━━━━━ TASK INPUTS

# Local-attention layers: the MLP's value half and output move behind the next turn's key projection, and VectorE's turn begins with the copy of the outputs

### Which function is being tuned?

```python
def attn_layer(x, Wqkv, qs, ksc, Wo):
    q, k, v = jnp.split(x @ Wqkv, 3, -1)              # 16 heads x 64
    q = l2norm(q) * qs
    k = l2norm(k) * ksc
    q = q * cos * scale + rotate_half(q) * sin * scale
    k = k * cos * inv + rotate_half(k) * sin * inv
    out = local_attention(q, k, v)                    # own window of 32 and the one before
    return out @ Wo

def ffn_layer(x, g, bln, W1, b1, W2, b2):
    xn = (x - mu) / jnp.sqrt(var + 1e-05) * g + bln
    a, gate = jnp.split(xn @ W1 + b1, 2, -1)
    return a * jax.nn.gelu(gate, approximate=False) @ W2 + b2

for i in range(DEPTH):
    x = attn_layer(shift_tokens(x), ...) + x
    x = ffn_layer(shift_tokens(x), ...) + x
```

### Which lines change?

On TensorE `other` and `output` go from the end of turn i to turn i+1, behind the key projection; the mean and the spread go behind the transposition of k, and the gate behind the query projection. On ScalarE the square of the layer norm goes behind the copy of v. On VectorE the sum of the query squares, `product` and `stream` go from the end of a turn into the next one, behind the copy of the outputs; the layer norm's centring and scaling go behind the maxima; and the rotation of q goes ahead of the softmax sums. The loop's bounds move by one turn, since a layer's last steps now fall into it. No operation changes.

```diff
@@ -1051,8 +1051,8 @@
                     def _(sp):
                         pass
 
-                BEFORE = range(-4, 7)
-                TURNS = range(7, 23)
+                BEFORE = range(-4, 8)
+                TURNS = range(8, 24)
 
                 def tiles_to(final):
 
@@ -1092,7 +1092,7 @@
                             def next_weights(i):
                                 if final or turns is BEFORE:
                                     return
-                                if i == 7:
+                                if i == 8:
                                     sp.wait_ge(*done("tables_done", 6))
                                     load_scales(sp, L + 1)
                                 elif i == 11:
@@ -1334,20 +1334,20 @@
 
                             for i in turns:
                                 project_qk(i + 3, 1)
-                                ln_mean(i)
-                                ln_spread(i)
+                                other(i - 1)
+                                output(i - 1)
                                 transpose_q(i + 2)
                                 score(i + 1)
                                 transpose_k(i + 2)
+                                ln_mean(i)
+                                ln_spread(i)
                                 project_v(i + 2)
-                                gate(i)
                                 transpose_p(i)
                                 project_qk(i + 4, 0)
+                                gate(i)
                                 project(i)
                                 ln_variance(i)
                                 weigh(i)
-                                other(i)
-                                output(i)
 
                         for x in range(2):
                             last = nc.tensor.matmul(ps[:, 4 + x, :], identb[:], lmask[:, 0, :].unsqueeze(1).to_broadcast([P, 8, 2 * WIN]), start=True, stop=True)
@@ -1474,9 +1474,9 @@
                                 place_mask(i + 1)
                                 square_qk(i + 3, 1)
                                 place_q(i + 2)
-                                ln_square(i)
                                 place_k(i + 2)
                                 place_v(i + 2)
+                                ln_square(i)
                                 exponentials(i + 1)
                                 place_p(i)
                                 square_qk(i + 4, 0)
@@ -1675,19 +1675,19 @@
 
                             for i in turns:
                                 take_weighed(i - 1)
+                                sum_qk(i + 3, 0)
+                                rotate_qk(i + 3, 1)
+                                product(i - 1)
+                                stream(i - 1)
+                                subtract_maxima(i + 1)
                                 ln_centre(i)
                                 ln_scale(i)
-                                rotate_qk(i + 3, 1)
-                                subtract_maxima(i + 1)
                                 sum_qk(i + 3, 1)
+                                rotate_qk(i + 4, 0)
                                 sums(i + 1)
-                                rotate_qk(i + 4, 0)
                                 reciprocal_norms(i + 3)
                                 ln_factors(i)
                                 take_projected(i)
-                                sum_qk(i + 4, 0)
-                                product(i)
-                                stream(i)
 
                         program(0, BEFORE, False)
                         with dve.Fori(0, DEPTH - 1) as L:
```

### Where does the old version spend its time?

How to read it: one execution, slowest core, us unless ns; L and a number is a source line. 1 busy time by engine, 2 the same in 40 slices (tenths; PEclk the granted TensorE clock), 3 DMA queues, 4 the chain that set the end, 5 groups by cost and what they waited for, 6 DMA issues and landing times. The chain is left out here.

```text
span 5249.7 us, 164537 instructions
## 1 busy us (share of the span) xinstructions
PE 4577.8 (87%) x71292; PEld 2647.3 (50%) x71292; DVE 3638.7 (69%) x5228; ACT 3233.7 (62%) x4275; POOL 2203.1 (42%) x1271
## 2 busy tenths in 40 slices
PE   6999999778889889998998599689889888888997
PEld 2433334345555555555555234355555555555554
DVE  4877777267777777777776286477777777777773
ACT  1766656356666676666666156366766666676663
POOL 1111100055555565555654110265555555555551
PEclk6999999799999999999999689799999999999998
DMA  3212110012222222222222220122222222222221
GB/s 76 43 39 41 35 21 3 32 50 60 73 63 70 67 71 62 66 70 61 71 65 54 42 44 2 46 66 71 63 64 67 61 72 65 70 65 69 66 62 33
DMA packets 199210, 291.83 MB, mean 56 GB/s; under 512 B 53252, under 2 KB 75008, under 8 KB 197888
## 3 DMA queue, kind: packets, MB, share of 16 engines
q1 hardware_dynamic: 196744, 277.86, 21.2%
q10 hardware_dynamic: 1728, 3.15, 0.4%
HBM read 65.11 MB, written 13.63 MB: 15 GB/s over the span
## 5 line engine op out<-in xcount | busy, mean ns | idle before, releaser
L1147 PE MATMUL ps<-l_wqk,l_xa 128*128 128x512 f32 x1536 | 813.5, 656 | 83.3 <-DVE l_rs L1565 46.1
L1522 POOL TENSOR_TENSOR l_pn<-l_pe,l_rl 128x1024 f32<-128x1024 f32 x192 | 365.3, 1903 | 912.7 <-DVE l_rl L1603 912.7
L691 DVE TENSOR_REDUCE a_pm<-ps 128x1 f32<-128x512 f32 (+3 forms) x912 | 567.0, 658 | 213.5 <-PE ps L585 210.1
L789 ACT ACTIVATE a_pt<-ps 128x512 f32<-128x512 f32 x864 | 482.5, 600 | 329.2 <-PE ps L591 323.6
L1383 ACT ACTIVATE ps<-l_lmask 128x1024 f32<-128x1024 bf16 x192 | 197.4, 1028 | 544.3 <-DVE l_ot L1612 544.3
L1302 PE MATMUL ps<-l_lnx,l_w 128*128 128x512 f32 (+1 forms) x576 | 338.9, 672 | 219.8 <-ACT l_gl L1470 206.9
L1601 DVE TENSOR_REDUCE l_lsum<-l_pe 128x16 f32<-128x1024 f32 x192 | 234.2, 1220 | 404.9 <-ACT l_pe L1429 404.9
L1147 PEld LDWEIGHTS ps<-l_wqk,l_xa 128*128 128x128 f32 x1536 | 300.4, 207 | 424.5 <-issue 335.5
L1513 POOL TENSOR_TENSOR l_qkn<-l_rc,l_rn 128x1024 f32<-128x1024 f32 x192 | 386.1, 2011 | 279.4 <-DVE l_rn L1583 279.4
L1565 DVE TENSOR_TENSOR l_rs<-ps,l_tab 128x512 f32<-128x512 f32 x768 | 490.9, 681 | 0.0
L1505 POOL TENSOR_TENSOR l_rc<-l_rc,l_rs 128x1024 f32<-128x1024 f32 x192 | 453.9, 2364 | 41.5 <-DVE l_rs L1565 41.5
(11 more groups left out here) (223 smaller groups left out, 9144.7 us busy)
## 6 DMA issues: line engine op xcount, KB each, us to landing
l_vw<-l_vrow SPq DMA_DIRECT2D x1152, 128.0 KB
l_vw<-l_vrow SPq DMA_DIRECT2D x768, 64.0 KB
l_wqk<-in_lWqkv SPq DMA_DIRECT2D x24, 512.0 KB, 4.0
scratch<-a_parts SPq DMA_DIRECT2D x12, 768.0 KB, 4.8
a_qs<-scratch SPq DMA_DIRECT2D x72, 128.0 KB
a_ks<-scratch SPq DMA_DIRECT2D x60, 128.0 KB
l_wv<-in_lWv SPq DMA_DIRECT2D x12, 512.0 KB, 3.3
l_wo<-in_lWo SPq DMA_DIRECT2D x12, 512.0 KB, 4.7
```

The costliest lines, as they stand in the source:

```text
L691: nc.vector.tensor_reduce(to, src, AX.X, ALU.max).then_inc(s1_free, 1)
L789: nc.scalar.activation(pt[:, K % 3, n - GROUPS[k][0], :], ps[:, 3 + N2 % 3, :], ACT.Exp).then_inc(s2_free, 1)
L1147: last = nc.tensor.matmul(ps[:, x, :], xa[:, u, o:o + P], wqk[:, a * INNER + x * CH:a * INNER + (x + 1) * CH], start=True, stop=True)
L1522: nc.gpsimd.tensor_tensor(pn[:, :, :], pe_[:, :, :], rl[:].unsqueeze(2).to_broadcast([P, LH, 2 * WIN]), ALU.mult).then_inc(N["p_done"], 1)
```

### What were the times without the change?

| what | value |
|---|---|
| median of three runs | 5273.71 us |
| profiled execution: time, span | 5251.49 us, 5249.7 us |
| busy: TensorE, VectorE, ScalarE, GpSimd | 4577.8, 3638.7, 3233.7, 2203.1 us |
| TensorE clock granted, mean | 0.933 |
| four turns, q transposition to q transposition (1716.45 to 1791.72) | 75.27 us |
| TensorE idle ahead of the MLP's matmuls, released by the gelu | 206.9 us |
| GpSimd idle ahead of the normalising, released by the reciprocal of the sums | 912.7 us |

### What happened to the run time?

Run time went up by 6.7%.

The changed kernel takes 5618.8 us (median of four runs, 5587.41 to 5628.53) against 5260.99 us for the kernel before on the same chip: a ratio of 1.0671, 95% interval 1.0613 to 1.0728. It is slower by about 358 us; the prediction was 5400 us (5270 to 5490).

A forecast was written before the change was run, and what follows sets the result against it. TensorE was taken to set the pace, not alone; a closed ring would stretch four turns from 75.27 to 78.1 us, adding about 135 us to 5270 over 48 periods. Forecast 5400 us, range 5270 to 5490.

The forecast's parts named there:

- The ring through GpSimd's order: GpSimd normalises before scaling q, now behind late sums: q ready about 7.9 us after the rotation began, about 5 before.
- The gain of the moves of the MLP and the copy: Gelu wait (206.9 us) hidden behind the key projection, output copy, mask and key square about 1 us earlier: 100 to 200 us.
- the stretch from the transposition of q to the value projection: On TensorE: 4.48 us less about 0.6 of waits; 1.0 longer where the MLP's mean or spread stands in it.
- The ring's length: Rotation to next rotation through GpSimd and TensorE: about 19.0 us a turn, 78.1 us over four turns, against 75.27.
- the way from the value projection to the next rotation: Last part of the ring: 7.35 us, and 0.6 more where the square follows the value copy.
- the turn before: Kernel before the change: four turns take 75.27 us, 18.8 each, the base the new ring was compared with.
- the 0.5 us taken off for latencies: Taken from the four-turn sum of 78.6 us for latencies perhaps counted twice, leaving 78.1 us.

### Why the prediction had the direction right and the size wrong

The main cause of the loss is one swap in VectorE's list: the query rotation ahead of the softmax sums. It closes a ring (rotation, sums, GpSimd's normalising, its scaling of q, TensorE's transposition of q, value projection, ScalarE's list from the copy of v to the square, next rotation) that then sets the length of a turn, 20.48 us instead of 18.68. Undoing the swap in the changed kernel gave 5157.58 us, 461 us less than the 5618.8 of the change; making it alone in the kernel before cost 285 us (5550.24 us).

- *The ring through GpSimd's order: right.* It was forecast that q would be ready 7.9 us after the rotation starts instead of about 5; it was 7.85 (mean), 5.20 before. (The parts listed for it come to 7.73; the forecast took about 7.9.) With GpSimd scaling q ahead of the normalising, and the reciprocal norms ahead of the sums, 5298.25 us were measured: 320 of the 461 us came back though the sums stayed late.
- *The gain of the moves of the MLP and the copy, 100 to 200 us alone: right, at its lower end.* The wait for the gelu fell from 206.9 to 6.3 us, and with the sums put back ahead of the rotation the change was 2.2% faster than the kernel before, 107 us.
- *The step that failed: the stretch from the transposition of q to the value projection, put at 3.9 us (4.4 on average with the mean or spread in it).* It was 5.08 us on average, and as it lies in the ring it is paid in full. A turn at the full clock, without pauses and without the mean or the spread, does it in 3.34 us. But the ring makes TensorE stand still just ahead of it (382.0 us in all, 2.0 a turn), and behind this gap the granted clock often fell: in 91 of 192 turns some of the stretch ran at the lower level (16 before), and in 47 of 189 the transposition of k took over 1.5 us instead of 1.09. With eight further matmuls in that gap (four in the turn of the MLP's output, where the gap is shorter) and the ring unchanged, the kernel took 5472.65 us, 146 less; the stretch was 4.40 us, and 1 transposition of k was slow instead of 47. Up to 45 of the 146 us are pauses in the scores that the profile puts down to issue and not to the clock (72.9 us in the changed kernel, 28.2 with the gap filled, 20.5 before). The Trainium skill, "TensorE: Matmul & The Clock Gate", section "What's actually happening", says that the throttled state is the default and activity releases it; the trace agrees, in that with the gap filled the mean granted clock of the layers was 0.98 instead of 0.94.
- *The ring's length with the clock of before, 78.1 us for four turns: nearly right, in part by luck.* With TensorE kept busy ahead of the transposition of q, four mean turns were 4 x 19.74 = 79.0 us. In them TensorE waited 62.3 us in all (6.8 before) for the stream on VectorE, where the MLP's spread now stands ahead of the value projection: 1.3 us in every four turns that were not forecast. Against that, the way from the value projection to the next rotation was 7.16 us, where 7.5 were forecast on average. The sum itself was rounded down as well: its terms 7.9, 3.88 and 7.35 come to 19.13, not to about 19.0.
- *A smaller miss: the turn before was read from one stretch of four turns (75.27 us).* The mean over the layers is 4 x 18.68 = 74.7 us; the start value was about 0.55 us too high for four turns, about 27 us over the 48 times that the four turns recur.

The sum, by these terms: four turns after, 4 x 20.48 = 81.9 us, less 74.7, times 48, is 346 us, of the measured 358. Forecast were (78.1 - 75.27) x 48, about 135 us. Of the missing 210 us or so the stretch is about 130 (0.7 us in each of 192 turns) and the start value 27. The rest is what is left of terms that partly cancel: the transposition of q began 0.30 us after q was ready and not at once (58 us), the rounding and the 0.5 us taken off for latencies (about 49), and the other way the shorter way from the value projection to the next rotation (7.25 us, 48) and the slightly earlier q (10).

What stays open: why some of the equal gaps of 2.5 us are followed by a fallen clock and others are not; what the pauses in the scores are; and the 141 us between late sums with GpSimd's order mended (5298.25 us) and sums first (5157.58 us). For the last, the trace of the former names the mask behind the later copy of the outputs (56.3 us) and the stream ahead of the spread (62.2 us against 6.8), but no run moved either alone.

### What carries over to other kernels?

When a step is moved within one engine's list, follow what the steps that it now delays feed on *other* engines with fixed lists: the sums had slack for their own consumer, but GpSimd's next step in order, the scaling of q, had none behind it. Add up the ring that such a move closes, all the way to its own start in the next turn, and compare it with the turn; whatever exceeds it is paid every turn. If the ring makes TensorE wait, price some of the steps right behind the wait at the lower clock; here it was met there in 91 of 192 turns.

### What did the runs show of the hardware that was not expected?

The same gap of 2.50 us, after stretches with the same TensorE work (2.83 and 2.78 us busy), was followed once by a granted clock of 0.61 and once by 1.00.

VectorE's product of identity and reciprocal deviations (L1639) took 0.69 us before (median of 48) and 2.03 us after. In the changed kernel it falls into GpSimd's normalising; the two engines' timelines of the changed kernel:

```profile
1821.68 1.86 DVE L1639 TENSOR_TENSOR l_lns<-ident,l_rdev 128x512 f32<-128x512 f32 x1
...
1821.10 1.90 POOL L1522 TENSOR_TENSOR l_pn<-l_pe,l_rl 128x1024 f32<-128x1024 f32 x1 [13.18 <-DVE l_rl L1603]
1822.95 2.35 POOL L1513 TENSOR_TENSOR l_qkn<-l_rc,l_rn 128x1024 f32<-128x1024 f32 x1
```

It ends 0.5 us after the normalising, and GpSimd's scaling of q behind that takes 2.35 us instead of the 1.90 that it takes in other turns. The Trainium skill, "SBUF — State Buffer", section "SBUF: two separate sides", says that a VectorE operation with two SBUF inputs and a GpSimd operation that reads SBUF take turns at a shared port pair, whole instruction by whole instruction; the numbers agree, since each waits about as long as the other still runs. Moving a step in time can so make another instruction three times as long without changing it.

━━━━━━━━━━

AIM OF THE TASK:
Your answer should consist of the lines from the material that contain "return".

EXERCISE RESULT:
    return out @ Wo
    return a * jax.nn.gelu(gate, approximate=False) @ W2 + b2
                                     return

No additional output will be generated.